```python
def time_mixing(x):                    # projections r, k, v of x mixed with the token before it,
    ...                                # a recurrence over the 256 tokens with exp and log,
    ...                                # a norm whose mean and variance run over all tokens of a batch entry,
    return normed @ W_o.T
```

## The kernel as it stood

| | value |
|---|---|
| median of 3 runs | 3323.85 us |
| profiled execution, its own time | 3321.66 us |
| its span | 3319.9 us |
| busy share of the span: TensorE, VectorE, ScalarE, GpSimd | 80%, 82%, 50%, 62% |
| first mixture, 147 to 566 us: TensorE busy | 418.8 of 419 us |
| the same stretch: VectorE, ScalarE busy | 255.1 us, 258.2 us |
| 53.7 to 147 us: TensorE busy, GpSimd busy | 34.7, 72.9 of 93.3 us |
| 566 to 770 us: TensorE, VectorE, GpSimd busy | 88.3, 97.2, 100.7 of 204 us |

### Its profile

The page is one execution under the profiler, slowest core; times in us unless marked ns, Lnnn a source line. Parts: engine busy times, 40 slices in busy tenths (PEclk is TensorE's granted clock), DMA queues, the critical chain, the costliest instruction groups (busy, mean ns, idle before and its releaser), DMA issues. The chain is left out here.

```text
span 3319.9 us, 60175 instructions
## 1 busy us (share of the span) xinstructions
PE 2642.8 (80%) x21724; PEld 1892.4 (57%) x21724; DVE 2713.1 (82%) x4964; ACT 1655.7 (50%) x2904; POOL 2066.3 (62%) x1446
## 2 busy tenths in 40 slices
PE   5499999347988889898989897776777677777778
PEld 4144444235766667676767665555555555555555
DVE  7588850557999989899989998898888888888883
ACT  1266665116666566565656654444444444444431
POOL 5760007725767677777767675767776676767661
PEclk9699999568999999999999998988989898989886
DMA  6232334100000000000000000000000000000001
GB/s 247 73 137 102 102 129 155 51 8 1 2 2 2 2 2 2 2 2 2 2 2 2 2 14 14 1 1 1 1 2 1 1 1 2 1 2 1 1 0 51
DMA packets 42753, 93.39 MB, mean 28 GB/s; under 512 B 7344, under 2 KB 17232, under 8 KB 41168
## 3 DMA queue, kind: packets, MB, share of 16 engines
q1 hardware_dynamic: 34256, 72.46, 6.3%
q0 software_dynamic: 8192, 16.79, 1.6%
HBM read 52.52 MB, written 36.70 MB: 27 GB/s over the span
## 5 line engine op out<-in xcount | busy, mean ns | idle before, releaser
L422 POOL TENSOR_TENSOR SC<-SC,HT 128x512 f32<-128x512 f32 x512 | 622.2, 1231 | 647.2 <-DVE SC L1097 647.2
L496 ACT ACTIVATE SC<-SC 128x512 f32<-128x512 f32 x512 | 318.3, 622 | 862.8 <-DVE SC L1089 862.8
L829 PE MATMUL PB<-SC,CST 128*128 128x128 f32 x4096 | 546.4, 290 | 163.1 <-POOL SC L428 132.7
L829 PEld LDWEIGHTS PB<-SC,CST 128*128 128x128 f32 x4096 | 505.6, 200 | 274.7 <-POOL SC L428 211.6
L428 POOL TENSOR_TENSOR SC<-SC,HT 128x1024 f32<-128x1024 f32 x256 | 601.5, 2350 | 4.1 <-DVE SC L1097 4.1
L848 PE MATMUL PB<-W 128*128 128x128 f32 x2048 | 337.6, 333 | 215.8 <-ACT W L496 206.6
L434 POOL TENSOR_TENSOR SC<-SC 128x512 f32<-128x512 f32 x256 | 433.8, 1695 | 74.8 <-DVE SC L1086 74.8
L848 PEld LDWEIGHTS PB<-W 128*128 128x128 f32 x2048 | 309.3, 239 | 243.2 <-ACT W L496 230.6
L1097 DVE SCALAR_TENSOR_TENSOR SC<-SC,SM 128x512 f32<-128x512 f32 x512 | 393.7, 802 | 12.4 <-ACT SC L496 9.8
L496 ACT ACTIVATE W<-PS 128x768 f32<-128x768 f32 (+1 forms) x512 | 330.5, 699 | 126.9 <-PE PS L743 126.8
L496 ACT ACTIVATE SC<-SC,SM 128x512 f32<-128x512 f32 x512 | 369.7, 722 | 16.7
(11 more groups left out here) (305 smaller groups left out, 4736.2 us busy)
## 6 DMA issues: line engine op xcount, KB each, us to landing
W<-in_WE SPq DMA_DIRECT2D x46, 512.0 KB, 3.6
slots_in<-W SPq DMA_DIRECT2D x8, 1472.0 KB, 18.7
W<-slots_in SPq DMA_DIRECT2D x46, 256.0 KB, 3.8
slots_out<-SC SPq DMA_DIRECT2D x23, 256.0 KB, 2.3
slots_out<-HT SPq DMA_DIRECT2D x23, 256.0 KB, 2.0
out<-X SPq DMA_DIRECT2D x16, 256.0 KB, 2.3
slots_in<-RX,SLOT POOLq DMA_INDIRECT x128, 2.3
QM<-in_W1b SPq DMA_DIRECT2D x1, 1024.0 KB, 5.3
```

_ _ _

_Exercise description_. Return every line from the material that contains the word "mean".

_Final answer_.
    ...                                # a norm whose mean and variance run over all tokens of a batch entry,
The page is one execution under the profiler, slowest core; times in us unless marked ns, Lnnn a source line. Parts: engine busy times, 40 slices in busy tenths (PEclk is TensorE's granted clock), DMA queues, the critical chain, the costliest instruction groups (busy, mean ns, idle before and its releaser), DMA issues. The chain is left out here.
DMA packets 42753, 93.39 MB, mean 28 GB/s; under 512 B 7344, under 2 KB 17232, under 8 KB 41168
## 5 line engine op out<-in xcount | busy, mean ns | idle before, releaser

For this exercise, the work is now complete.